Each line of the data that includes the string "score" is to be copied out.

Top of Task input

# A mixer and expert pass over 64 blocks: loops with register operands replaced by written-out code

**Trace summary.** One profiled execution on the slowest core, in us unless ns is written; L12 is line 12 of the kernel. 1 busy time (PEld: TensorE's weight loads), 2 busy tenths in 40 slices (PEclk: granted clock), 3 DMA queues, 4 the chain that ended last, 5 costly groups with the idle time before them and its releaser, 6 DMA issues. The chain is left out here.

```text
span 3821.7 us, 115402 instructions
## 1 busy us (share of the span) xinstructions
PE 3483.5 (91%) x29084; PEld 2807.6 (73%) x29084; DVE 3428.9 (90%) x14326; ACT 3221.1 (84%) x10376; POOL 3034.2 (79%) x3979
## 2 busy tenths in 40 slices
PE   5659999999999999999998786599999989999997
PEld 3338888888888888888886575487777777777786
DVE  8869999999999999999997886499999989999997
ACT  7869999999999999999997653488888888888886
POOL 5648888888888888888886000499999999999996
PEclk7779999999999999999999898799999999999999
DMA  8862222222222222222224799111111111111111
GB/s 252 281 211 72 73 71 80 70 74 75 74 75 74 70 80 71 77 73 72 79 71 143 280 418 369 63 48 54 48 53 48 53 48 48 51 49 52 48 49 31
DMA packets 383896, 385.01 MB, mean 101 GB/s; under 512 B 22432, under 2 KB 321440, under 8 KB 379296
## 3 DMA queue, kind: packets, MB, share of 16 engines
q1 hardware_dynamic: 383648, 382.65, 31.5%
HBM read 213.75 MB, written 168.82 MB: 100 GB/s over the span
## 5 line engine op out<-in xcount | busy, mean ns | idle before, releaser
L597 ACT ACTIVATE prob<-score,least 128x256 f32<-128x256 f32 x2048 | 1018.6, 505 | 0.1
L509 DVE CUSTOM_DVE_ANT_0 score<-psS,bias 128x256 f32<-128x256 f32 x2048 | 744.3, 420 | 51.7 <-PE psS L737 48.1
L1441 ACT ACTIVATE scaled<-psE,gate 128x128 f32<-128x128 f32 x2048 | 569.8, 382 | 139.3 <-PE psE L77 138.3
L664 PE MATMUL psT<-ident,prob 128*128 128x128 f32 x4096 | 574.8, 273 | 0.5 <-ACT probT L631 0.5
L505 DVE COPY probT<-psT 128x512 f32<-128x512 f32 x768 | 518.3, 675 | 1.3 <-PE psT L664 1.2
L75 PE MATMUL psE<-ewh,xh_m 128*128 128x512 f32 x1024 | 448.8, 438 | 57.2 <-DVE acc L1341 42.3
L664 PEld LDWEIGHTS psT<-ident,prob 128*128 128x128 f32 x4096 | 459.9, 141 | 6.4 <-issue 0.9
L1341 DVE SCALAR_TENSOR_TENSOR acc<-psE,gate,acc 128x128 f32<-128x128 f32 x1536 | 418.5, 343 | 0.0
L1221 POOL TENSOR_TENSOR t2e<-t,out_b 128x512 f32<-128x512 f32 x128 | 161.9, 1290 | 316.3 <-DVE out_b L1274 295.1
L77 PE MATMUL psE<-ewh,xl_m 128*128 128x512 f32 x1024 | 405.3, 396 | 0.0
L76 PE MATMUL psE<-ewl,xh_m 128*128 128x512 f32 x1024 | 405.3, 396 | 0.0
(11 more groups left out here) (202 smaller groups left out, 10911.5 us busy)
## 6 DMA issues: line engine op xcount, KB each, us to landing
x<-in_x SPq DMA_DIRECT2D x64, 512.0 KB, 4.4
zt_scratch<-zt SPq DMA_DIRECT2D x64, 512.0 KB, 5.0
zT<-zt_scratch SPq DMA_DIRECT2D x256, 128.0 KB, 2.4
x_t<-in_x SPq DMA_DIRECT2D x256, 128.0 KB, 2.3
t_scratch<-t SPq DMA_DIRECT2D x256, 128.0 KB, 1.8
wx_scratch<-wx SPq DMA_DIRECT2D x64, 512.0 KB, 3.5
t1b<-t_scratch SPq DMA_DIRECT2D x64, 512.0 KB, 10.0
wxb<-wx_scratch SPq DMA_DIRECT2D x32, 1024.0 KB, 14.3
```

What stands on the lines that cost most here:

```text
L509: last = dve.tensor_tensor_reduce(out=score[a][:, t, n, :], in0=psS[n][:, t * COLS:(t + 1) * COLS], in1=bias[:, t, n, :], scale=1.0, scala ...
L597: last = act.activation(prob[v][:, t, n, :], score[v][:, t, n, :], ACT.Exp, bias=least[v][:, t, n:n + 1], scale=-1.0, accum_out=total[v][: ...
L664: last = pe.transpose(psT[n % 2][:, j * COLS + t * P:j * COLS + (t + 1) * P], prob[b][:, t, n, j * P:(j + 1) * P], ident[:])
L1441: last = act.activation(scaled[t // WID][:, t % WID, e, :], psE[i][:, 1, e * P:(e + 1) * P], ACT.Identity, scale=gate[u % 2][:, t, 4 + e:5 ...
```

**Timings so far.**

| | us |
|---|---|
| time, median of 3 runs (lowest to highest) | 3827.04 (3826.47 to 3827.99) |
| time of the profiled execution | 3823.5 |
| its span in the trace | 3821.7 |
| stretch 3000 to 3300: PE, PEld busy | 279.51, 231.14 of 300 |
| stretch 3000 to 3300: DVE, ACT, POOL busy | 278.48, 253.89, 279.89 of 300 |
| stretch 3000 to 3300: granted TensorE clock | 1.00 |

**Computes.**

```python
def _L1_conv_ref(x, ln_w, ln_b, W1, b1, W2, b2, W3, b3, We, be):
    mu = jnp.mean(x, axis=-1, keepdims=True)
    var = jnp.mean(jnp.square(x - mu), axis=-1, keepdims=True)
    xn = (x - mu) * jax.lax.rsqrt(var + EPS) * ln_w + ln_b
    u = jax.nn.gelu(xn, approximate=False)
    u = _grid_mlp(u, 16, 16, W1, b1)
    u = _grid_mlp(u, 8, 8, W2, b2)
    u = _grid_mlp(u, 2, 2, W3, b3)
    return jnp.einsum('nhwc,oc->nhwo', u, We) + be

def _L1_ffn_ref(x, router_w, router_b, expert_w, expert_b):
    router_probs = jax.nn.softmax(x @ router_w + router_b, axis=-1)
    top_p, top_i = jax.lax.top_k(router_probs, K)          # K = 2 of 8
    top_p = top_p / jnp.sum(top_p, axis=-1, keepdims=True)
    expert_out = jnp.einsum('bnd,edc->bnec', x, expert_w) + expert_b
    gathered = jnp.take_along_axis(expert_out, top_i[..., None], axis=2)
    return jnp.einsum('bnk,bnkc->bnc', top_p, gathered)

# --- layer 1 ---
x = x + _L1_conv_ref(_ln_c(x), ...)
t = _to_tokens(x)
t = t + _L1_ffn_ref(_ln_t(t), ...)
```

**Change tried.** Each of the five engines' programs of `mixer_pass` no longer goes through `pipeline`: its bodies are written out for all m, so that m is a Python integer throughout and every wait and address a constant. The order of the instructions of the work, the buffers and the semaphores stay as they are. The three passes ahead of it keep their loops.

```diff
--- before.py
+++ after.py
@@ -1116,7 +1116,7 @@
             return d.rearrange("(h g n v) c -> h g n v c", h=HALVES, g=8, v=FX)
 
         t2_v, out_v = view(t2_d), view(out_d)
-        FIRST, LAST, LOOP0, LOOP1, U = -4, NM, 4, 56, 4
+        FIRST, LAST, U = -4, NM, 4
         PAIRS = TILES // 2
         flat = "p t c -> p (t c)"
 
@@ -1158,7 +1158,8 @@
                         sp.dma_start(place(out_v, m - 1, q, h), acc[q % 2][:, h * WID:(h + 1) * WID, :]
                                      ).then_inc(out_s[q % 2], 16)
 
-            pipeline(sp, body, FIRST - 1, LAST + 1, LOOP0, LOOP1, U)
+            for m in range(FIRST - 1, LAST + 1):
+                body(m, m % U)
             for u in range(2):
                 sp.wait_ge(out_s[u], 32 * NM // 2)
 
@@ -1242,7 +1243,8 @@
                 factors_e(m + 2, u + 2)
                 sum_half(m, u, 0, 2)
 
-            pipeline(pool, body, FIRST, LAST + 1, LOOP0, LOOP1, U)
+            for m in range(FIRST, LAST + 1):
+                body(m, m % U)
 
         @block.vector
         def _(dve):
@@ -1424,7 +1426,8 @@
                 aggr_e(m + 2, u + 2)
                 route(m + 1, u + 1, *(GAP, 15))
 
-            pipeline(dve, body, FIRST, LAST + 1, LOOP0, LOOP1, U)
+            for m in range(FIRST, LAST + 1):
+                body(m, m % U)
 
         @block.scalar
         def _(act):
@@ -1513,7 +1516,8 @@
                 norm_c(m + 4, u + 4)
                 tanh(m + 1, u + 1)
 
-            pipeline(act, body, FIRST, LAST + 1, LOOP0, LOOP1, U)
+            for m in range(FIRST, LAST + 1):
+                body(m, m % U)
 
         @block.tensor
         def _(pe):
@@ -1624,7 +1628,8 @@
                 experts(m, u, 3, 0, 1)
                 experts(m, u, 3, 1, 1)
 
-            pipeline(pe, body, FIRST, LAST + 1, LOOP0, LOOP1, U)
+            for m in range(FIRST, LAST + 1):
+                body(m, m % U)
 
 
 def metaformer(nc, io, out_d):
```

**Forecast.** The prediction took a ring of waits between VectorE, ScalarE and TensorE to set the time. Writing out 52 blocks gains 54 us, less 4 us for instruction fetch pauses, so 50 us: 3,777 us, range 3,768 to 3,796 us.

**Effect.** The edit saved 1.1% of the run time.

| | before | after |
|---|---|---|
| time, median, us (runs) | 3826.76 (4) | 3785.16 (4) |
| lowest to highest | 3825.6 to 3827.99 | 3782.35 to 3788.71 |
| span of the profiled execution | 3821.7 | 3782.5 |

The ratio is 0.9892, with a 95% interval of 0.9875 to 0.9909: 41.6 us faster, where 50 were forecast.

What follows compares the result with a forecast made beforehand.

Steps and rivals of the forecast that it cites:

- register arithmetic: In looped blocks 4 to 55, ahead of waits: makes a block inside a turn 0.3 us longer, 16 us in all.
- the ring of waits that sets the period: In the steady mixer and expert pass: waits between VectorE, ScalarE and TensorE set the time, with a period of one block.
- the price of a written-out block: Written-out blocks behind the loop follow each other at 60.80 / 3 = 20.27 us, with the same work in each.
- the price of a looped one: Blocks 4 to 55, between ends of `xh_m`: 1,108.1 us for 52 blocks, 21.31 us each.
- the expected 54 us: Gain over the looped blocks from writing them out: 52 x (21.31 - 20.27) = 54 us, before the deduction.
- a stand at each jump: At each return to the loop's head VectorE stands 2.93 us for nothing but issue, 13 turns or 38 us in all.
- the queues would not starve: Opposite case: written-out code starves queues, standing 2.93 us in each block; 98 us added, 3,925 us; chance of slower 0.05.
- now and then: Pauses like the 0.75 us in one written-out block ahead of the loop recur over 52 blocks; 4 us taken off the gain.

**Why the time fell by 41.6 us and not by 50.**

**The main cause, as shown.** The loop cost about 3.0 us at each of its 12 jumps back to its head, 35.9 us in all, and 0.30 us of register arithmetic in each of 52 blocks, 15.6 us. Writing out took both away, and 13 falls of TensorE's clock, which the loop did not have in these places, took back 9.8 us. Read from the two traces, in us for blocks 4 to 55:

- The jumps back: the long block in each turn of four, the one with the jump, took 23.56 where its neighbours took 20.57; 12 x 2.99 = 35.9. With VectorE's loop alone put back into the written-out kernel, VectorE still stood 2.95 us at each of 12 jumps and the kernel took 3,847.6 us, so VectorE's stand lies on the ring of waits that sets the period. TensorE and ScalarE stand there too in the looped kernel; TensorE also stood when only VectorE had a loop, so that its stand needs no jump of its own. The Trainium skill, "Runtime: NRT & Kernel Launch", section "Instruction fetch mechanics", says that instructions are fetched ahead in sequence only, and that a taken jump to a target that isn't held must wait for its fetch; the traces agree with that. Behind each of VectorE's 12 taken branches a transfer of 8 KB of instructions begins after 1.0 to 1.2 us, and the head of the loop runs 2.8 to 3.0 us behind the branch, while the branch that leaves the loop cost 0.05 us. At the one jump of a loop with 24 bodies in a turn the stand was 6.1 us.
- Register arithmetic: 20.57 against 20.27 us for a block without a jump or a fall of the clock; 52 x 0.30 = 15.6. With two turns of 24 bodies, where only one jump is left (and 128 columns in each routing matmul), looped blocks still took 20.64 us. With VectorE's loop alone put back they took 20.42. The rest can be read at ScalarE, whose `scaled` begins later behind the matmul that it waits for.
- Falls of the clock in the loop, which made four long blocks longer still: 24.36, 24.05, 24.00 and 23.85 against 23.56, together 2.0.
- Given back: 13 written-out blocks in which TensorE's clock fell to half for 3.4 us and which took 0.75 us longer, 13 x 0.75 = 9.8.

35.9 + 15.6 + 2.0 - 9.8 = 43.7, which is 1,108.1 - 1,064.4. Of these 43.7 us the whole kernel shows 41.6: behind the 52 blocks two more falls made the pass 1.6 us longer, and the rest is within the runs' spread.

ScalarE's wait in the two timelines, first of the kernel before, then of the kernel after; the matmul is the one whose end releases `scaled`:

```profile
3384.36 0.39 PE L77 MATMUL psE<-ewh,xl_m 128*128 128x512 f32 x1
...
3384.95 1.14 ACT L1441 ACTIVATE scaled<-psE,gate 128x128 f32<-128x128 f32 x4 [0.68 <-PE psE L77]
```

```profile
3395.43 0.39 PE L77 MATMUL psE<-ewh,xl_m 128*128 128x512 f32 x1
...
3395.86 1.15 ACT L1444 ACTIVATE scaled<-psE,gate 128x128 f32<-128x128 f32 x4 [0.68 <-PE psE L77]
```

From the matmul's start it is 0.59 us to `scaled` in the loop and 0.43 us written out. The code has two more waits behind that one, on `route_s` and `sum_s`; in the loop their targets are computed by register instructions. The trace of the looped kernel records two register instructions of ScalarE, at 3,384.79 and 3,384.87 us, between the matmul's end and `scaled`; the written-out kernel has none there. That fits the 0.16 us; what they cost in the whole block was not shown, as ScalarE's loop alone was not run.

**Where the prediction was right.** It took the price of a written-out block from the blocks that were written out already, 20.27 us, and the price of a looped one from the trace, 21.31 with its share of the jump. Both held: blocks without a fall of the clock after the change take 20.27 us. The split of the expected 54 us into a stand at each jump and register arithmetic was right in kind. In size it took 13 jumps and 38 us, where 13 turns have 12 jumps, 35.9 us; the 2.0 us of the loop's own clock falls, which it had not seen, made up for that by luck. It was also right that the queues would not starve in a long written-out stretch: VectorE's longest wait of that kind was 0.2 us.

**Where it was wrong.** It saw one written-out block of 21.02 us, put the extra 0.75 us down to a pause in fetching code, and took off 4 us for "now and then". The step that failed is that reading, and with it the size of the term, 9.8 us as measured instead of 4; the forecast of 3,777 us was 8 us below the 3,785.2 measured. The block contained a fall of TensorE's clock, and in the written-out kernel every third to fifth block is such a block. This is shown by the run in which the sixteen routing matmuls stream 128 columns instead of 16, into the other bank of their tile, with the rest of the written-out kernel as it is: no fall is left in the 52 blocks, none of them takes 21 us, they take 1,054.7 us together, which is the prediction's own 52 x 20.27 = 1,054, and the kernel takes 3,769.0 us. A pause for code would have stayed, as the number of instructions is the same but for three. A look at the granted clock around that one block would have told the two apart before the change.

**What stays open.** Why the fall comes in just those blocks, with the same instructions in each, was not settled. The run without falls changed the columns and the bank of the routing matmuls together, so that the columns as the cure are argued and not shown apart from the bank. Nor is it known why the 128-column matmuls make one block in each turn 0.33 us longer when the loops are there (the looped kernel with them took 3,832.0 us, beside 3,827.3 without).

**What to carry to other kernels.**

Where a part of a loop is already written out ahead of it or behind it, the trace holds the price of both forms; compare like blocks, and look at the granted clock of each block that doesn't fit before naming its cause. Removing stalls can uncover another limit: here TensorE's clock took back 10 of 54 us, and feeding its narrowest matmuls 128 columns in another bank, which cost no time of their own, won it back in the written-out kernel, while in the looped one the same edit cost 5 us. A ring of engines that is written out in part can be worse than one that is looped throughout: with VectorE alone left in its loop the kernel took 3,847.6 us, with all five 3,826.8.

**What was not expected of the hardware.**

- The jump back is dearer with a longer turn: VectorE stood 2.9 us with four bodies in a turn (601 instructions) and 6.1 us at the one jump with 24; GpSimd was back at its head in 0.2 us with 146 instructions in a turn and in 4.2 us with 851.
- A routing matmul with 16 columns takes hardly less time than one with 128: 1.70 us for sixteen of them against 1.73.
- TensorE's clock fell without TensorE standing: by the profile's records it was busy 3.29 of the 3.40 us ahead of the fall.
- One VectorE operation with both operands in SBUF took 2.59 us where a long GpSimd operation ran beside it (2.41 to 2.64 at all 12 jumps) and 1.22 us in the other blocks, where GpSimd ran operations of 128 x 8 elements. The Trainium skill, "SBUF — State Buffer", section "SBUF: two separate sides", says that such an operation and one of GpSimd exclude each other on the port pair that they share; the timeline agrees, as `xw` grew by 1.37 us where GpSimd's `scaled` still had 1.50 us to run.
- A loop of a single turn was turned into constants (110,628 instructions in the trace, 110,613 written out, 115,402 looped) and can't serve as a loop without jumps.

Bottom of Task input

**Response for this exercise**.
L597 ACT ACTIVATE prob<-score,least 128x256 f32<-128x256 f32 x2048 | 1018.6, 505 | 0.1
L509 DVE CUSTOM_DVE_ANT_0 score<-psS,bias 128x256 f32<-128x256 f32 x2048 | 744.3, 420 | 51.7 <-PE psS L737 48.1
L509: last = dve.tensor_tensor_reduce(out=score[a][:, t, n, :], in0=psS[n][:, t * COLS:(t + 1) * COLS], in1=bias[:, t, n, :], scale=1.0, scala ...
L597: last = act.activation(prob[v][:, t, n, :], score[v][:, t, n, :], ACT.Exp, bias=least[v][:, t, n:n + 1], scale=-1.0, accum_out=total[v][: ...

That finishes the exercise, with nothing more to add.